Mapping analytic surgery to homology, higher rho numbers and metrics of positive scalar curvature
Paolo Piazza, Thomas Schick, Vito Felice Zenobi
TL;DR
The paper develops a bridge between the Higson–Roe analytic surgery framework and noncommutative de Rham homology by mapping the analytic surgery sequence to a long exact sequence in $H_*(\mathcal A\Gamma)$ for a suitable dense subalgebra $\mathcal A\Gamma$. It defines higher rho numbers by pairing rho classes with delocalized cyclic cocycles and, under geometric and group-theoretic assumptions (e.g., hyperbolic groups or polynomial growth), constructs robust pairings with both delocalized and relative cohomology, including $H^*(M\to B\Gamma)$. The authors connect the delocalized Chern character of rho classes to Lott’s higher eta/invariant and prove a delocalized Atiyah–Patodi–Singer-type relation in this setting, providing concrete formulas for higher rho invariants and their behavior under diffeomorphisms. The work yields new tools to study the moduli space of positive scalar curvature metrics, showing, in several cases, that $\pi_0(\mathcal R^+(M)/\mathrm{Diff}(M))$ can be infinite, with ranks controlled by delocalized and relative group cohomology. Overall, this advances secondary index theory and its geometric applications by unifying operator algebra, K-theory, and noncommutative geometry methods with explicit delta-local invariants for broad classes of groups.
Abstract
Let $Γ$ be a f.g. discrete group and let $\tilde M$ be a Galois $Γ$-covering of a smooth closed manifold $M$. Let $S_*^Γ(\tilde{M})$ be the analytic structure group, appearing in the Higson-Roe analytic surgery sequence $\to S_*^Γ(\tilde M)\to K_*(M)\to K_*(C_r^*Γ)\to$. We prove that for an arbitrary discrete group $Γ$ it is possible to map the whole Higson-Roe sequence to the long exact sequence of even/odd-graded noncommutative de Rham homology $\to H_{[*-1]}(\mathcal{A}Γ)\to H^{del}_{[*-1]}(\mathcal{A}Γ)\to H^{e}_{[*]}(\mathcal{A}Γ)\to$, with $\mathcal{A}Γ$ a dense homomorphically closed subalgebra of $C^*_rΓ$. Here, $ H_{*}^{del}(\mathcal{A}Γ)$ is the delocalized homology and $H_{*}^{e}(\mathcal{A}Γ)$ is the homology localized at the identity element.
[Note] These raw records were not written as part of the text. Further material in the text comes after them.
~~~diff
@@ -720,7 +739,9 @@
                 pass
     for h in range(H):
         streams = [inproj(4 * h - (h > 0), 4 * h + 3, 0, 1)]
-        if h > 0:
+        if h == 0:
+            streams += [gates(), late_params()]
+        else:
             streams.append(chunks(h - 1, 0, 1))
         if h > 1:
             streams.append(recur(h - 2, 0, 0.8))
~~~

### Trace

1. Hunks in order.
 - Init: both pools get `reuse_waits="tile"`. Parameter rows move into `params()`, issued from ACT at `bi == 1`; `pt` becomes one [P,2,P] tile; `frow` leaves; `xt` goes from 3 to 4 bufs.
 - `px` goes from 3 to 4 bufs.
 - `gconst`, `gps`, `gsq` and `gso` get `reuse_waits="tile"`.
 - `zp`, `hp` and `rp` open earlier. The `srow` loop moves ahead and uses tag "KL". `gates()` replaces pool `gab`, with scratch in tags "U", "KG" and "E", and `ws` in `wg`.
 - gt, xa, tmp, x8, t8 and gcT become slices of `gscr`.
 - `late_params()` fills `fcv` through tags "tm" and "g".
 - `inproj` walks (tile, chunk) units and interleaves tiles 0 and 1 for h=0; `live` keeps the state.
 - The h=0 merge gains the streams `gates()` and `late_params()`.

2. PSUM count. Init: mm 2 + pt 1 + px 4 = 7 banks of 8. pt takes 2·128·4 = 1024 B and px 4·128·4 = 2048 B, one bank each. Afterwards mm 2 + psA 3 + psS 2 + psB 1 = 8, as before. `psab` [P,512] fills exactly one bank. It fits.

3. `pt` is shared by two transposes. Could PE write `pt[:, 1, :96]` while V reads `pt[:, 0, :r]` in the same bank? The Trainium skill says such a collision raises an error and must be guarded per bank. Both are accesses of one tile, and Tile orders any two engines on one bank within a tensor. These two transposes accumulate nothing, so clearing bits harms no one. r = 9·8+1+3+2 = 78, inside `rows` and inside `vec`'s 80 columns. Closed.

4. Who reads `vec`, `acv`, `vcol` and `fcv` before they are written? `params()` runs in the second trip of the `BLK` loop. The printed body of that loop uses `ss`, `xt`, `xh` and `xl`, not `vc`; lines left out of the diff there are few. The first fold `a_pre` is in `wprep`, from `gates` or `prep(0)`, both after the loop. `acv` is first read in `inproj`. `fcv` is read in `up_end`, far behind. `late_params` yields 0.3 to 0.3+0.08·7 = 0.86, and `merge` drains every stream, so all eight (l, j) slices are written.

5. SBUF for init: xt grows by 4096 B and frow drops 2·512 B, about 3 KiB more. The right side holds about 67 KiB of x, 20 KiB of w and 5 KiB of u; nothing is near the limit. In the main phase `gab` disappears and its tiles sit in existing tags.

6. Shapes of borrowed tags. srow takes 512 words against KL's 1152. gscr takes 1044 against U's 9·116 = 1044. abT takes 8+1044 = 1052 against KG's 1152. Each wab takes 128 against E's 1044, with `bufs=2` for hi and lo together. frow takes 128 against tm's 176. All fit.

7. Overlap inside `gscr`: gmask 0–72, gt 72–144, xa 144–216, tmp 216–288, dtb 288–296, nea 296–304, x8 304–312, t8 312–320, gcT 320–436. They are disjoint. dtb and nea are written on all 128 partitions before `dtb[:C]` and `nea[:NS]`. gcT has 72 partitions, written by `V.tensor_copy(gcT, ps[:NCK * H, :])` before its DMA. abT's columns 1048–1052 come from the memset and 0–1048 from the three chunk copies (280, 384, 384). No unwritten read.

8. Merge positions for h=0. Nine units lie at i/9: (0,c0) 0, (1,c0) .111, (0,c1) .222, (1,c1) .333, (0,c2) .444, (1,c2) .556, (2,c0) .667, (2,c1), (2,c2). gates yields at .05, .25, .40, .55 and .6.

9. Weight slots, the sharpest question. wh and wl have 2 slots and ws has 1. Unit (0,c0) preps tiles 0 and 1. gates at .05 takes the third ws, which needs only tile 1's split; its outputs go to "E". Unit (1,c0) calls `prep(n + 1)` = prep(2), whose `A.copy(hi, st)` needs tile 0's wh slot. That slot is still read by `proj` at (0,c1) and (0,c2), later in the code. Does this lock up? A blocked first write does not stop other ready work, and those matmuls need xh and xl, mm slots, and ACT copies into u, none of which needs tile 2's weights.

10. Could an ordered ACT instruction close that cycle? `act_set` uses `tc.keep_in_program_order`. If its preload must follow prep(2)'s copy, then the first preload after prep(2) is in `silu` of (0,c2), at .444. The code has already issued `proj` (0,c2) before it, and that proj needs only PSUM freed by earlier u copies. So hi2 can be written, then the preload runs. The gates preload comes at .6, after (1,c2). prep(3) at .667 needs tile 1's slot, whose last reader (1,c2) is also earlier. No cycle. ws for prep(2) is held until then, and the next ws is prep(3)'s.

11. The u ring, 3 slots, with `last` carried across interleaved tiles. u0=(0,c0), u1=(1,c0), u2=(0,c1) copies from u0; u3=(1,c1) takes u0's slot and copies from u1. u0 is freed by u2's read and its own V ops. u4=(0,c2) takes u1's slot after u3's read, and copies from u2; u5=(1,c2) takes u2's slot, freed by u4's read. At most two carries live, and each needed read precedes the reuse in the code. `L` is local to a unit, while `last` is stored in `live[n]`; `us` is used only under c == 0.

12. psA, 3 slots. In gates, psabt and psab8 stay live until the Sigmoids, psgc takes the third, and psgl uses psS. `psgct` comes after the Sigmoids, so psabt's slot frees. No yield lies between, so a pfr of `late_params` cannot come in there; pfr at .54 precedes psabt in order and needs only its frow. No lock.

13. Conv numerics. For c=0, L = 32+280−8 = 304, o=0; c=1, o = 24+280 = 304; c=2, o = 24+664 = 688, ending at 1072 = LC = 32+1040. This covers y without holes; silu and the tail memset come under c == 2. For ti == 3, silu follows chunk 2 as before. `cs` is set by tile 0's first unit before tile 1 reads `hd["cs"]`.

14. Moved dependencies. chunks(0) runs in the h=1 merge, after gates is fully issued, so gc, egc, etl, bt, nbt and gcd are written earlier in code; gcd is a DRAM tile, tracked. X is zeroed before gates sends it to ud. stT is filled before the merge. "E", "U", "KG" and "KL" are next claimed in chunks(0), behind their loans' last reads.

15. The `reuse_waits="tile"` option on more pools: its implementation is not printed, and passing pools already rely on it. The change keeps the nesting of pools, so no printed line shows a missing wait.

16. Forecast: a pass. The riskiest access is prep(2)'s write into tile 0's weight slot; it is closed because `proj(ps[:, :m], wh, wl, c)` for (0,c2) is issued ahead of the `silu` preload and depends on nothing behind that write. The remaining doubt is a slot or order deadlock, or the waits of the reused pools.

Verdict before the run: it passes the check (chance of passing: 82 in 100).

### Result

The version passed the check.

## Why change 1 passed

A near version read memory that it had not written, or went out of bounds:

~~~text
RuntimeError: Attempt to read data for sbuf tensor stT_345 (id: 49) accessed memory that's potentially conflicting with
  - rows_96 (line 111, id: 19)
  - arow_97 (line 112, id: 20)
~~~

Then, under additional assumptions on $Γ$, we prove the existence of a pairing between $HC^*_{del}(\mathbb{C}Γ)$, the delocalized part of the cyclic cohomology of $\mathbb{C}Γ$, and $H^{del}_{*-1}(\mathcal{A}Γ)$. This, in particular, gives a pairing between $S^Γ_*(\tilde M)$ and $HC^{*-1}_{del}(\mathbb{C}Γ)$. We also prove the existence of a pairing between $S^Γ_*(\tilde M)$ and the relative cohomology $H^{[*-1]}(M\to BΓ)$. Both these parings are compatible with known pairings associated with the other terms in the Higson-Roe sequence. In particular, we define higher rho numbers associated to the rho class $ρ(\tilde D)\in S_*^Γ(\tilde M)$ of an invertible $Γ$-equivariant Dirac type operator on $\tilde M$. Finally, we provide a precise study for the behavior of all previous K-theoretic and homological objects and of the higher rho numbers under the action of the diffeomorphism group of $M$. Then, we establish new results on the moduli space of metrics of positive scalar curvature when $M$ is spin.